Сейчас Олекса уже должен выйти из лагеря. Его домашний адрес: Николаевская обл., г. Первомайск, ул. Лысенко 8.
Олесь Сергиенко родился даже не на Украине, а в изгнании, в Тамбове. Там милиция всеми силами пыталась заставить его высланную семью записаться русскими. Те упорно отказывались.
– У, националисты проклятые! – в бессильной злобе кричала им ментовка.
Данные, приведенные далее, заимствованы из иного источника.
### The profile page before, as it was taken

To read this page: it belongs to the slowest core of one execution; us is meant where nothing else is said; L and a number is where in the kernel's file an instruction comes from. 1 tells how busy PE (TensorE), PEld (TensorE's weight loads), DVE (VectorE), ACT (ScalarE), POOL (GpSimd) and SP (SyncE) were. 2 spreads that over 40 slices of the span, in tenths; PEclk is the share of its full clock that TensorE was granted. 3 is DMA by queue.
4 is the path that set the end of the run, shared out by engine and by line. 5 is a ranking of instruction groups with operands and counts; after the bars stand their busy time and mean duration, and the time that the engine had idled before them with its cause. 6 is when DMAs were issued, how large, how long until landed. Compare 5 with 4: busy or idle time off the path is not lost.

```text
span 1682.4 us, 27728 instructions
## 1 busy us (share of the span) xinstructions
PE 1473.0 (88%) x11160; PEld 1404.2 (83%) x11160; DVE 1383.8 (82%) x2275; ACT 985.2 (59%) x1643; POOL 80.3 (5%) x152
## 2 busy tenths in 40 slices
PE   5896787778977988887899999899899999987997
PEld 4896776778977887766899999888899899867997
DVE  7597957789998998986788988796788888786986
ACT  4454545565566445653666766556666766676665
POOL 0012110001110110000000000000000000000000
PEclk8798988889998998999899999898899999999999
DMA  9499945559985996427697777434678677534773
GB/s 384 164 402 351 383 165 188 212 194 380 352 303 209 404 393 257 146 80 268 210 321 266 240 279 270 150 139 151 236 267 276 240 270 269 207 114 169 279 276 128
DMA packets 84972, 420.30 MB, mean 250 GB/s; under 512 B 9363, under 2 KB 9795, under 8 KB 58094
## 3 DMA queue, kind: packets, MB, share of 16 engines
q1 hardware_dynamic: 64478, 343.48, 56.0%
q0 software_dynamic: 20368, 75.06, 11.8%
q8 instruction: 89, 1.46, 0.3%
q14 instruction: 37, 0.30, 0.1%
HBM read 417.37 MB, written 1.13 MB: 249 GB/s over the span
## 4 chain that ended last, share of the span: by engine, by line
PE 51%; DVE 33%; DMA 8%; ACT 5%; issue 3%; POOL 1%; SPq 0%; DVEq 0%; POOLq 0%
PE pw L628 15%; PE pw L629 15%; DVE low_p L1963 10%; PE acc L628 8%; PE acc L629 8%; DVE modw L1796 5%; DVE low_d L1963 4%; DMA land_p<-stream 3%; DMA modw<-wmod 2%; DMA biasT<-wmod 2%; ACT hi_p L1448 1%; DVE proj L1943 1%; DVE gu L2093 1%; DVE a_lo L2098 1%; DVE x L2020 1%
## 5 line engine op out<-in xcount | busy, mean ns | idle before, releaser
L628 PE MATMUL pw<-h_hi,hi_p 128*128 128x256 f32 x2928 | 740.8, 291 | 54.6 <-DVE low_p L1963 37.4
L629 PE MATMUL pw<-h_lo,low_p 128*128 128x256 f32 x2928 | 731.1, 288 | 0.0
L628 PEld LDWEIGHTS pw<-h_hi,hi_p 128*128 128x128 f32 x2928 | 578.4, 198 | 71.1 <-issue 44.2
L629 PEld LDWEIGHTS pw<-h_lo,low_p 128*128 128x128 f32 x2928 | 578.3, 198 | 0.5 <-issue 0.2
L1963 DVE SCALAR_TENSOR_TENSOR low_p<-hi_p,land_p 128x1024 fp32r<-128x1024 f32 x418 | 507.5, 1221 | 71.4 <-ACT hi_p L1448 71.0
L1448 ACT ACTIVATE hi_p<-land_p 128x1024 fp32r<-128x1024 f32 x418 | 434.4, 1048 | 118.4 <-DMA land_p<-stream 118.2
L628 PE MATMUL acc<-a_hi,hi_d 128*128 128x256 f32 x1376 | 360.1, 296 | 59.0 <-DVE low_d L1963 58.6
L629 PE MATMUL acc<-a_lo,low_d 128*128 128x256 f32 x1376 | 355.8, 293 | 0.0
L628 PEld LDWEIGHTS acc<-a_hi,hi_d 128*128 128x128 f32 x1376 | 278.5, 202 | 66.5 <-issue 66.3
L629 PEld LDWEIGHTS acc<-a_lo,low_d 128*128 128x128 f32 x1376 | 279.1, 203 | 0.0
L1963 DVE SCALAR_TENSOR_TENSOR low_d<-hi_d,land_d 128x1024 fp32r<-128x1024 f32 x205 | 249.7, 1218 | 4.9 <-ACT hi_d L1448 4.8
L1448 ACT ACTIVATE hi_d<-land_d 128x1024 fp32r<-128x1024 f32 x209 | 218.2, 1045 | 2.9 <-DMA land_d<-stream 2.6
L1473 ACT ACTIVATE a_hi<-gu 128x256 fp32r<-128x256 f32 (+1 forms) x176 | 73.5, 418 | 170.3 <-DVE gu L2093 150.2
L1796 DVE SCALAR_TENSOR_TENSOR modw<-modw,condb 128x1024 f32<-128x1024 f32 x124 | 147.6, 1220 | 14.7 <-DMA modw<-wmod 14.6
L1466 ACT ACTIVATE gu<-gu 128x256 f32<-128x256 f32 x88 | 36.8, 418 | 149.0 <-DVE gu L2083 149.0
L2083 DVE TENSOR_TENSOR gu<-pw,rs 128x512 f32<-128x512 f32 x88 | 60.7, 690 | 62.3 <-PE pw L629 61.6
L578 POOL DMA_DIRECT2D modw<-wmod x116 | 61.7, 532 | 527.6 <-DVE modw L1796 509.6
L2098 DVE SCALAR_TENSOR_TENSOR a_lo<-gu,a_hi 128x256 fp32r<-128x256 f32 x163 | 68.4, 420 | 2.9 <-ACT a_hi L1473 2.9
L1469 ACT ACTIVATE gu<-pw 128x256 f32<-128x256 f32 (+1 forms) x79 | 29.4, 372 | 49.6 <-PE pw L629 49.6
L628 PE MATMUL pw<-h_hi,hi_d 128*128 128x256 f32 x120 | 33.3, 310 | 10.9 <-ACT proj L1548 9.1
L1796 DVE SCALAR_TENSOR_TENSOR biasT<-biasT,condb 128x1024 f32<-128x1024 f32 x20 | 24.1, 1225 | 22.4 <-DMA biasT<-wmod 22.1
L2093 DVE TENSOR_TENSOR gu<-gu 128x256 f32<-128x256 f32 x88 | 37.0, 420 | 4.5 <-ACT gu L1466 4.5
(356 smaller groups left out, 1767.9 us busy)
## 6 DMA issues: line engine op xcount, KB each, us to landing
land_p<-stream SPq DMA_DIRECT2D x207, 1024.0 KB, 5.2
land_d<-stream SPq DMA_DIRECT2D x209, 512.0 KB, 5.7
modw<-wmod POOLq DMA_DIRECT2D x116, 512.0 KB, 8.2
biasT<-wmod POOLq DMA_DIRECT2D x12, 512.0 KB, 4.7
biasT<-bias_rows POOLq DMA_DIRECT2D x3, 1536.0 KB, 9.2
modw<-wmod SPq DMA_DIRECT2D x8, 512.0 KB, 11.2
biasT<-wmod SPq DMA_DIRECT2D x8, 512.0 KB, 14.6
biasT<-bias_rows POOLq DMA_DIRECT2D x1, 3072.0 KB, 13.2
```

В русском окружении семья продолжала сохранять свой язык и свои понятия, свою культуру быта, от которого Россия далека. При первой возможности вернулись в Киев. Олесь, тогда еще мальчик, мечтал наконец-то услышать язык своей матери на улицах города. В Киеве его ждало горькое разочарование… Масса его родственников погибла в лагерях и в изгнании, устлала своими костями Сибирь. Теперь и он здесь, на границе Сибири.
* * *
Приближалась весна, участились внезапные оттепели, зазвенела капель. Наступил праздник Пурим. Зону патрулировали удвоенные наряды ментов. Они останавливали каждого еврея, обыскивали, следили, то и дело заходили в бараки. Пришлось нам собраться за скудную праздничную трапезу раздельно, разбившись надвое, каждая группка в своем бараке. Потом все сходились снаружи, на вечернем морозце. Иосиф изображал в лицах и словах современный пуримшпил, который играли до ареста. Мы покатывались со смеху. А вокруг кружили аманы в красных погонах, подходили любопытствующие зеки. Как менты пронюхали о Пуриме – неведомо, но вели они себя так, будто в лагере готовится восстание.
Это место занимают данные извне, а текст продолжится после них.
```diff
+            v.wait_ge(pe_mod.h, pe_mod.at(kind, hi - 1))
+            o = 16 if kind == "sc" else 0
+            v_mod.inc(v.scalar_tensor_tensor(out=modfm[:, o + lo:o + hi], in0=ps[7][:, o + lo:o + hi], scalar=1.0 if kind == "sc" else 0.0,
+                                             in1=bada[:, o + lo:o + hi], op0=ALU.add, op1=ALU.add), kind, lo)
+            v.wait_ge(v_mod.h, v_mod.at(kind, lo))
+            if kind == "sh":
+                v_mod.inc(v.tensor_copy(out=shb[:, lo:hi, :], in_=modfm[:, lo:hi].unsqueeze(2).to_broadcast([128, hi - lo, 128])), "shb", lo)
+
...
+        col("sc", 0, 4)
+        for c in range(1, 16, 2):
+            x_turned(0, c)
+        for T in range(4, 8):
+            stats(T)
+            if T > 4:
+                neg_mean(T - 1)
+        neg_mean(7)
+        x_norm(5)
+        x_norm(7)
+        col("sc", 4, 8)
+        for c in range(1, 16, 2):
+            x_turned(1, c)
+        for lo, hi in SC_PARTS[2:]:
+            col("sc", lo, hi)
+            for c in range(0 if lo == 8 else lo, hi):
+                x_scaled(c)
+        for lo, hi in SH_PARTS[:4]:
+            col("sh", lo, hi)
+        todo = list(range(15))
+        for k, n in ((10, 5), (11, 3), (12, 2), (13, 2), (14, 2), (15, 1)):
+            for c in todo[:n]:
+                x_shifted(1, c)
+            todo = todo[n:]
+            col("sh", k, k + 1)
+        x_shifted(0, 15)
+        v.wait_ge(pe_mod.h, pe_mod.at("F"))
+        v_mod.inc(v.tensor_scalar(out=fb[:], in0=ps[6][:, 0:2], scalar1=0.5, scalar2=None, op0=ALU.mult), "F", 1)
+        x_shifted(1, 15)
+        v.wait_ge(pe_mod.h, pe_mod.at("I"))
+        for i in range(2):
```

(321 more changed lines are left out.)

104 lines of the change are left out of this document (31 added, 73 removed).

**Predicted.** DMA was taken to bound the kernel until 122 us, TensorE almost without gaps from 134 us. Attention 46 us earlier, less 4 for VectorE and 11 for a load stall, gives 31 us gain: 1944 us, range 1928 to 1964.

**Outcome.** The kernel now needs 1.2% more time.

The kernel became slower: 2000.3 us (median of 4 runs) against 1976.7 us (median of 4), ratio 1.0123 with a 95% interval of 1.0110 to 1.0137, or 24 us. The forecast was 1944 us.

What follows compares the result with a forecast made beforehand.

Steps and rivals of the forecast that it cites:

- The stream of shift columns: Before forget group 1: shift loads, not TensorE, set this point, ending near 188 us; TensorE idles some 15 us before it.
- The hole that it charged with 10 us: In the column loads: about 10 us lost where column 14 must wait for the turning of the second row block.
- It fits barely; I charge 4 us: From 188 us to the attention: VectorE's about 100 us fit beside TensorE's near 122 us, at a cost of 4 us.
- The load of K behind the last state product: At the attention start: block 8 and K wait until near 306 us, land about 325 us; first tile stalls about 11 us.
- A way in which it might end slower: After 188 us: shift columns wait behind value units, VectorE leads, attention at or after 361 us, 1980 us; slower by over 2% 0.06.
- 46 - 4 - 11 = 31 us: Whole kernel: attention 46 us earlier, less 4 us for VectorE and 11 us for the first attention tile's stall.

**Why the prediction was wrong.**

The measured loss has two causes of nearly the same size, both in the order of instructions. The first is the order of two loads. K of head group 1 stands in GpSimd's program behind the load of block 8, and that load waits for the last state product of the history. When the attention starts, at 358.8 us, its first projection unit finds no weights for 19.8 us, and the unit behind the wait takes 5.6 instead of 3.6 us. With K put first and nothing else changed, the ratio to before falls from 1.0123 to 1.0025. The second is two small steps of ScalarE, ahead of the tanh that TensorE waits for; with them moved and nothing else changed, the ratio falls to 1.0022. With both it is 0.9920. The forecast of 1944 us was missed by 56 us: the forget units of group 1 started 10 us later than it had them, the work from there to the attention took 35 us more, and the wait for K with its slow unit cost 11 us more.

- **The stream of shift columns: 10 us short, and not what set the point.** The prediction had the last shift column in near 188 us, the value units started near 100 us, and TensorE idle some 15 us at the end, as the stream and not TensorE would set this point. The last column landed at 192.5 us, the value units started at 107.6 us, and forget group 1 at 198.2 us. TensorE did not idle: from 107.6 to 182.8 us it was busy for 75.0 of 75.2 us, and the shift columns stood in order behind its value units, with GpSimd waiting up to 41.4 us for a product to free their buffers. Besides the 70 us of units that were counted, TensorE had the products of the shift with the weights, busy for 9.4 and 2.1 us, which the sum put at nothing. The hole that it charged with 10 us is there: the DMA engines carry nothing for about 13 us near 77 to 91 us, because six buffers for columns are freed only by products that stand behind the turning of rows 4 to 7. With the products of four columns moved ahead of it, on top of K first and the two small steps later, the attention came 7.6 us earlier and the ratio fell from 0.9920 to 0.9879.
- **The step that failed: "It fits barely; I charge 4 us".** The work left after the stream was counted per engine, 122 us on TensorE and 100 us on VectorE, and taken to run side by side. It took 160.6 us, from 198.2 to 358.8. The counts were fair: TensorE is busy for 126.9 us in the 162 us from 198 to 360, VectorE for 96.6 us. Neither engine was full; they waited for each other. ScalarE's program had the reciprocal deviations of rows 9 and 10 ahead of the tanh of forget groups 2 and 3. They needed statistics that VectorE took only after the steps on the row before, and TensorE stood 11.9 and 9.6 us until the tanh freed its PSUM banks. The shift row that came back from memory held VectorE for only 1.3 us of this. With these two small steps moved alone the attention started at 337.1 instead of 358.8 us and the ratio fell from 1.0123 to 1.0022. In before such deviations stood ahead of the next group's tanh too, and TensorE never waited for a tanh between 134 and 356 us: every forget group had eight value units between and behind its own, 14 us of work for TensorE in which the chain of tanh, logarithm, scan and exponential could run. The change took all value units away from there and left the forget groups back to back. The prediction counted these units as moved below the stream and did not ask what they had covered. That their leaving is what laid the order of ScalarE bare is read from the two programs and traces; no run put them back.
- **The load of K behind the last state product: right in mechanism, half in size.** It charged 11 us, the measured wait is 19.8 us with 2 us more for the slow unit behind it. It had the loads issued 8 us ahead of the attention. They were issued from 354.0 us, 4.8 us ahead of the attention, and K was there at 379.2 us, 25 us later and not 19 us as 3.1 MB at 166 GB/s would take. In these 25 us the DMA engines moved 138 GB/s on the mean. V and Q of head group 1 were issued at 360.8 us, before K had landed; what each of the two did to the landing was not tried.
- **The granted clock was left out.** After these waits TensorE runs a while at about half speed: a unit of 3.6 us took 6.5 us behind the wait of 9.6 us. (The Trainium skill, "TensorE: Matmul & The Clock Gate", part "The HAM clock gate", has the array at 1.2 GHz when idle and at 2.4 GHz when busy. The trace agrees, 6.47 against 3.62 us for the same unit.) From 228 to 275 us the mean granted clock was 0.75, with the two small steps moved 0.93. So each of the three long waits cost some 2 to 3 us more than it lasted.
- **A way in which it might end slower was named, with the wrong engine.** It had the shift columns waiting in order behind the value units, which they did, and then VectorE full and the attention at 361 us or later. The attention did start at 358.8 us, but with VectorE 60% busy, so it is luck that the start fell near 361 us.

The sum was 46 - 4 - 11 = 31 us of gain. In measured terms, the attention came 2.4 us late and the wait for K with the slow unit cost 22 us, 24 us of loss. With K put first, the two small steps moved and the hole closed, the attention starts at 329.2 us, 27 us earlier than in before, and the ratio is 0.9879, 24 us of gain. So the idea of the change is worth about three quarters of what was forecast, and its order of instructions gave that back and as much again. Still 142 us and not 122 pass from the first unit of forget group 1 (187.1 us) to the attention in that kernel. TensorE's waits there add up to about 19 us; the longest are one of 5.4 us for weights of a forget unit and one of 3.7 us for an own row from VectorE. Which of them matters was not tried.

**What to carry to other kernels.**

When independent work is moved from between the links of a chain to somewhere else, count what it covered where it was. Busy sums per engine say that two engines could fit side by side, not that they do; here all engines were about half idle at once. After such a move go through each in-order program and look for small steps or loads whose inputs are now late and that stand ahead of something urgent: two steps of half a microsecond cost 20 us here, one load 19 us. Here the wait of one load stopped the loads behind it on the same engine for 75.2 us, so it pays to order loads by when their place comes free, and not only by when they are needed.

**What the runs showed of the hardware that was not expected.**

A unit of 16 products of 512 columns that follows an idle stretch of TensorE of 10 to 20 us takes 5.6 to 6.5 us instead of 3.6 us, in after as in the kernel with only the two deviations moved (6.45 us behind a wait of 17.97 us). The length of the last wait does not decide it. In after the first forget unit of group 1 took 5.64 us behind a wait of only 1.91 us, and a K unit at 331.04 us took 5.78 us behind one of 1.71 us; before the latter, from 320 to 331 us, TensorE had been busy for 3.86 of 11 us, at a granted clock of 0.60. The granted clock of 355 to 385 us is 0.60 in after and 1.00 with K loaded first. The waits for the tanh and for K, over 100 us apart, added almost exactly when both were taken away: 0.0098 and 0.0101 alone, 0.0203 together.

Позднее, когда меня на Урале уже не было, христиане решили отметить свою Пасху снаружи, благо погода позволяла устроить пикник. Разогнать христиан ментам не удалось (те не поддавались на запугивание), и тогда поблизости заработала ассенизационная машина, чтобы испортить трапезу смрадом.
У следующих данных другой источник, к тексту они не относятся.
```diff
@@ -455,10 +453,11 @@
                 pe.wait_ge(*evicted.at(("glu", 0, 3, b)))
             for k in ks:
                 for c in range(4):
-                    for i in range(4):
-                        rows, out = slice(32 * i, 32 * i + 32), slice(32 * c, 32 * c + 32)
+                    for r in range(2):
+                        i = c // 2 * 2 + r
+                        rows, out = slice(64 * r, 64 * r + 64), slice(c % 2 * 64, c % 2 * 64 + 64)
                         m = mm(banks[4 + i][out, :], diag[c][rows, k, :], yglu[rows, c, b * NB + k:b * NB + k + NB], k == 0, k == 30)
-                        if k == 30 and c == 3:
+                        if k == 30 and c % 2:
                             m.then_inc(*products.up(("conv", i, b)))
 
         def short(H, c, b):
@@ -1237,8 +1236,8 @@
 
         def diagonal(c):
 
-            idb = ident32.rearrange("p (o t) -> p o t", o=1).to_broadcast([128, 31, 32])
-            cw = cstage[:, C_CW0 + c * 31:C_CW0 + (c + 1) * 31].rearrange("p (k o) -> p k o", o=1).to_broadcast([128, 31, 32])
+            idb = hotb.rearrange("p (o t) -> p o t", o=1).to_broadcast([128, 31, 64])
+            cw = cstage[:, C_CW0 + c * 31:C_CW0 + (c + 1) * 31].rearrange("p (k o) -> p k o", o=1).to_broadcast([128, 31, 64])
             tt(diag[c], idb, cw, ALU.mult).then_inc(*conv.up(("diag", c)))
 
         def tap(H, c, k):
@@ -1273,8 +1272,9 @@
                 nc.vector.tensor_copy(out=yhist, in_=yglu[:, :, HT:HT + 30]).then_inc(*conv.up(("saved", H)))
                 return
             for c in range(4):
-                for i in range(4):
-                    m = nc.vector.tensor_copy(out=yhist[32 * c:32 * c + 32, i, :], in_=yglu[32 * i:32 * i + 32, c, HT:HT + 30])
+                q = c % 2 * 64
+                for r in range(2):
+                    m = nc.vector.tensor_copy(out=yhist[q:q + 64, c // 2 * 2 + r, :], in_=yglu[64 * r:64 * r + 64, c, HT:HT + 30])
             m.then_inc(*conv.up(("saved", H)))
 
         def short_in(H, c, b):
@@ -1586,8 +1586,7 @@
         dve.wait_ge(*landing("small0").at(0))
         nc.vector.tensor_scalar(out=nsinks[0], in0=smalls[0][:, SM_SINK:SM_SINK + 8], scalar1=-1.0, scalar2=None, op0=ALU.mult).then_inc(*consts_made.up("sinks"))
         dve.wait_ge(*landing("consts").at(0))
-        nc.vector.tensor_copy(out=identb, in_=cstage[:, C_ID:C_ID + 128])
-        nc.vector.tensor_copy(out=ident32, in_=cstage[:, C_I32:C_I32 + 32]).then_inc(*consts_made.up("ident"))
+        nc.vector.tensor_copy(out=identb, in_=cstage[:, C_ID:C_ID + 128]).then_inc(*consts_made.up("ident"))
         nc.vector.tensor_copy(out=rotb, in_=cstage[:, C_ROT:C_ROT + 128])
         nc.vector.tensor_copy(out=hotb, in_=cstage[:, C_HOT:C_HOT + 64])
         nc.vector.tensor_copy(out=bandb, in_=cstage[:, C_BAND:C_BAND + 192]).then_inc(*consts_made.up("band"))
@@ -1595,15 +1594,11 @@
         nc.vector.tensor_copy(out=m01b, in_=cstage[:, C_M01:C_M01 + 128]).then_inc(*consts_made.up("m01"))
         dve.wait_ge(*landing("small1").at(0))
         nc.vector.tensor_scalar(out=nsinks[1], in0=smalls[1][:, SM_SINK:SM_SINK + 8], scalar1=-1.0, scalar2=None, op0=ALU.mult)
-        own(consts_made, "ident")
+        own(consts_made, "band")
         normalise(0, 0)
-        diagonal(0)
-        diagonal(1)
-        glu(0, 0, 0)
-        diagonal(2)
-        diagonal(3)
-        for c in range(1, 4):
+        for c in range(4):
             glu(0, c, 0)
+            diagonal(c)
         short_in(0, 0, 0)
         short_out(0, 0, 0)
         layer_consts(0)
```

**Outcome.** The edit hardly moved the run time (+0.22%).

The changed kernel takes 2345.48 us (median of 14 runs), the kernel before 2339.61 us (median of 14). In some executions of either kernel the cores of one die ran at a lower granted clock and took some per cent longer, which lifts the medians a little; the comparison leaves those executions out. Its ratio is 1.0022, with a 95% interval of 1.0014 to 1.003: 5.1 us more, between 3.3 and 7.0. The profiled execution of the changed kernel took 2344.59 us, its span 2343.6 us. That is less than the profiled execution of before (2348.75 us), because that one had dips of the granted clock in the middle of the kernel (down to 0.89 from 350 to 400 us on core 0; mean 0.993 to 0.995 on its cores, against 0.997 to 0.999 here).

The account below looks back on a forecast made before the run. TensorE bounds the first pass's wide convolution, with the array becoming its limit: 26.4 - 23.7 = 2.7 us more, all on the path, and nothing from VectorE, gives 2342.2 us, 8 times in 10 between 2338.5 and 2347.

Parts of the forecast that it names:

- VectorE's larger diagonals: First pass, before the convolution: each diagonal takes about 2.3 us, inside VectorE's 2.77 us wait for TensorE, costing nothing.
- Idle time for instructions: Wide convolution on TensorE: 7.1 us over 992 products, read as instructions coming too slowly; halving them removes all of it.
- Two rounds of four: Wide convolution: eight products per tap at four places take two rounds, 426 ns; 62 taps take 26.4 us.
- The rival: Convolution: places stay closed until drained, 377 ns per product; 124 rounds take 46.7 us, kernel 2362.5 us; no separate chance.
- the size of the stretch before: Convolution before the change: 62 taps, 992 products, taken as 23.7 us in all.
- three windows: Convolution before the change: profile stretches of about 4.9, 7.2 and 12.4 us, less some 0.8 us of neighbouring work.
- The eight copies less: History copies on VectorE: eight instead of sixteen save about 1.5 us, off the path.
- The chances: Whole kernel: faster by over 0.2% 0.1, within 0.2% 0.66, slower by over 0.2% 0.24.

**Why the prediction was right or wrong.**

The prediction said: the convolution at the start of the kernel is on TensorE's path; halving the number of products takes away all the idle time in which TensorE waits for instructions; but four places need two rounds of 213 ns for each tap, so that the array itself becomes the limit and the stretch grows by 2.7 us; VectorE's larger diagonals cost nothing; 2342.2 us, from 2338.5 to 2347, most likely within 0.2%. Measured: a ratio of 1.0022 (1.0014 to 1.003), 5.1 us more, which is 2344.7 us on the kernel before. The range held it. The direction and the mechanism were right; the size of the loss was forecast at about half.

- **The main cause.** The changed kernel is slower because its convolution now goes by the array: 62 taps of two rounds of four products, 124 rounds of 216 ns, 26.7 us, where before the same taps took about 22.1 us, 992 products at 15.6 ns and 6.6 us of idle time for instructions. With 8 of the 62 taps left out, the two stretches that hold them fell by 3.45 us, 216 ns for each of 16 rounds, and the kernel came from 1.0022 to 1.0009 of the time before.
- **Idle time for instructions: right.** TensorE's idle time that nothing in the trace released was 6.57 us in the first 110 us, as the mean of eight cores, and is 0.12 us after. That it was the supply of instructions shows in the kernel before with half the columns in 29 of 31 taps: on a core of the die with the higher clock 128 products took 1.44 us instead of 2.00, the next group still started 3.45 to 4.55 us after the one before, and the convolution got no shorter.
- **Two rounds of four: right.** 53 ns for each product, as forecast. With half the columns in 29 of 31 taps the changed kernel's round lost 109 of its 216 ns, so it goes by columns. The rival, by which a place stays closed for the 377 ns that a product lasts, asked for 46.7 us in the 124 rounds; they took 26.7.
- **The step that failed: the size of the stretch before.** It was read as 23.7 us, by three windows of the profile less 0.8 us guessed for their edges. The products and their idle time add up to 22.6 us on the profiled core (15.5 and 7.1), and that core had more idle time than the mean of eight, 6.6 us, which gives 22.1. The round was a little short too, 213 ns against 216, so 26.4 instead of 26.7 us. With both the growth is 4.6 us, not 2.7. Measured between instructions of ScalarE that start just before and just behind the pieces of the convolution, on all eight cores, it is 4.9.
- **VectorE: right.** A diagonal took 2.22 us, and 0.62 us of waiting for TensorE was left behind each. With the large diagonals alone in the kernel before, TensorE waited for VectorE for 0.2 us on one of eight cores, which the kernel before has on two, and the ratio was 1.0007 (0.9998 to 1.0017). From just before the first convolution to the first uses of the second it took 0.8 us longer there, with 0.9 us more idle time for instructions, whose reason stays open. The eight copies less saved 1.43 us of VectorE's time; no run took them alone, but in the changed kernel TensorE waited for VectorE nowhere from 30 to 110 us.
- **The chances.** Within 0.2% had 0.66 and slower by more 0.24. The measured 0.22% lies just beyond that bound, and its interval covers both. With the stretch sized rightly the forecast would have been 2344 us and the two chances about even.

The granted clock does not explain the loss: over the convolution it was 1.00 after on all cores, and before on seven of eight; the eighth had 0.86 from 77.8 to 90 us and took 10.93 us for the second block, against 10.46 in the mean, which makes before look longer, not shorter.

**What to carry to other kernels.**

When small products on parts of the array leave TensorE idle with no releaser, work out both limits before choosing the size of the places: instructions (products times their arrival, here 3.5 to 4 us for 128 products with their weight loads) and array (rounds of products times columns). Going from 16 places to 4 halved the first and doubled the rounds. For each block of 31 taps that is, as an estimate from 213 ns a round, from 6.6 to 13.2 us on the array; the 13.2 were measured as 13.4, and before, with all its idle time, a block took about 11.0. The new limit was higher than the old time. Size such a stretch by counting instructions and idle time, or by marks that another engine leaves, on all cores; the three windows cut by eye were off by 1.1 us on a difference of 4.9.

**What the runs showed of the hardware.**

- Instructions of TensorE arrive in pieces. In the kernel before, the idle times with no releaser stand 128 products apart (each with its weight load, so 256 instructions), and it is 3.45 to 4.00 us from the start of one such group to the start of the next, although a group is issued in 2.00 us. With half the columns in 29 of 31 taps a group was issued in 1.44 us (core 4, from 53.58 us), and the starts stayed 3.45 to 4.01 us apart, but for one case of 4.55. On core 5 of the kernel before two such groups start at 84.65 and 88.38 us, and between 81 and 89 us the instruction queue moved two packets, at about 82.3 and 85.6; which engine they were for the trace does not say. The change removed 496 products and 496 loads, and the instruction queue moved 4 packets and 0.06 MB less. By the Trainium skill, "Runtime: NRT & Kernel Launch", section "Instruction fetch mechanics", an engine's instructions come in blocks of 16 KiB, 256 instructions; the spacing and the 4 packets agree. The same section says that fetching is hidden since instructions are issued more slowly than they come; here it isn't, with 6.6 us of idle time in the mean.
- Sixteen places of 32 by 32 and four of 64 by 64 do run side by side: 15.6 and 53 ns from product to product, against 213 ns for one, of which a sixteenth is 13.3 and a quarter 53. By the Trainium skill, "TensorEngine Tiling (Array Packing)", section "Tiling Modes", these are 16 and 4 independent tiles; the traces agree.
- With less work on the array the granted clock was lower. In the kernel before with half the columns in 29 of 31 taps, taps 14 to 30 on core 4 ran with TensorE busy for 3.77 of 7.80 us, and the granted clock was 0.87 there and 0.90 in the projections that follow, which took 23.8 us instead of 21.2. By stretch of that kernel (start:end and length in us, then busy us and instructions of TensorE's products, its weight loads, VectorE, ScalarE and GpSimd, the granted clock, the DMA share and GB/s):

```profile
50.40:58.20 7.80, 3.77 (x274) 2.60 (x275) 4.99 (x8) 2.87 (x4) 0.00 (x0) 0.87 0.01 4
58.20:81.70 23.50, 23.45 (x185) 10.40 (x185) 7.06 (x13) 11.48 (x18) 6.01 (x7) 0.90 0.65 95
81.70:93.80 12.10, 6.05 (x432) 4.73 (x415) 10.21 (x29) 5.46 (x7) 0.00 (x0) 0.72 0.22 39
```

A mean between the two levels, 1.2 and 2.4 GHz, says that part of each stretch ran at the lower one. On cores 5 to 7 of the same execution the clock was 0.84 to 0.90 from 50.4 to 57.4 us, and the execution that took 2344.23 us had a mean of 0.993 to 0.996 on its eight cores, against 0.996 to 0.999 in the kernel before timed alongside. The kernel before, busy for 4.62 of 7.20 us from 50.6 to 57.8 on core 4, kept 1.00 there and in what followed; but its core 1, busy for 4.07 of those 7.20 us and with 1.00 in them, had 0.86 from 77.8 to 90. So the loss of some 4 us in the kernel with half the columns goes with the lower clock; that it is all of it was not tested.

Менты свирепствовали все злее, но все мы чувствовали, что снаружи что-то меняется. Рассказывали о настоящем духовном бунте на съезде писателей Украины. Даже сам Малышко во всеуслышание объявил ассимиляцию украинского народа фашистской идеей. Вскоре он умер при загадочных обстоятельствах. А ведь в организацию писателей – очень жесткий отбор. В сталинских застенках погибло во много раз больше украинских писателей, чем на фронтах 2-й мировой войны. Выкорчевывали поголовно, заменяя верными янычарами.
* * *
В лагере пошла мода писать жалобы. Мол, хоть и толку мало, зато ментам работы прибавится: любые липовые письменные объяснения давать труднее, чем бить баклуши.
Менты, со своей стороны, начали мстить, рассматривать каждую жалобу как акцию протеста.
Я написал жалобу о воде, которой даже мыться было невозможно. На раковине от нее оставался темный слизистый налет, она пахла болотом. В бане, где мы стирали свое белье, вода оставляла на нем несмываемые ржавые пятна. Поговаривали, что она еще и радиоактивна, так как где-то близко есть урановые рудники.
Меня вызвал к себе начальник лагеря Котов – беседовать о жалобе. Когда-то, сразу после нашего приезда, начальство было настолько дико и необразованно, что наказывало зеков за употребляемые в жалобах слова «нюансы», «пенитенциарная система» и пр., принимая их за ругательства. Даже «высшее юридическое образование» не помогало им разобраться в таких тонкостях. Теперь «цивилизовавшийся» Котов предложил мне просто не отправлять жалобы, а забрать их обратно. Я отказался. (Кстати, позже неоднократно приезжали комиссии, проверяли воду, признавали ее негодной, и… все оставалось по-старому.)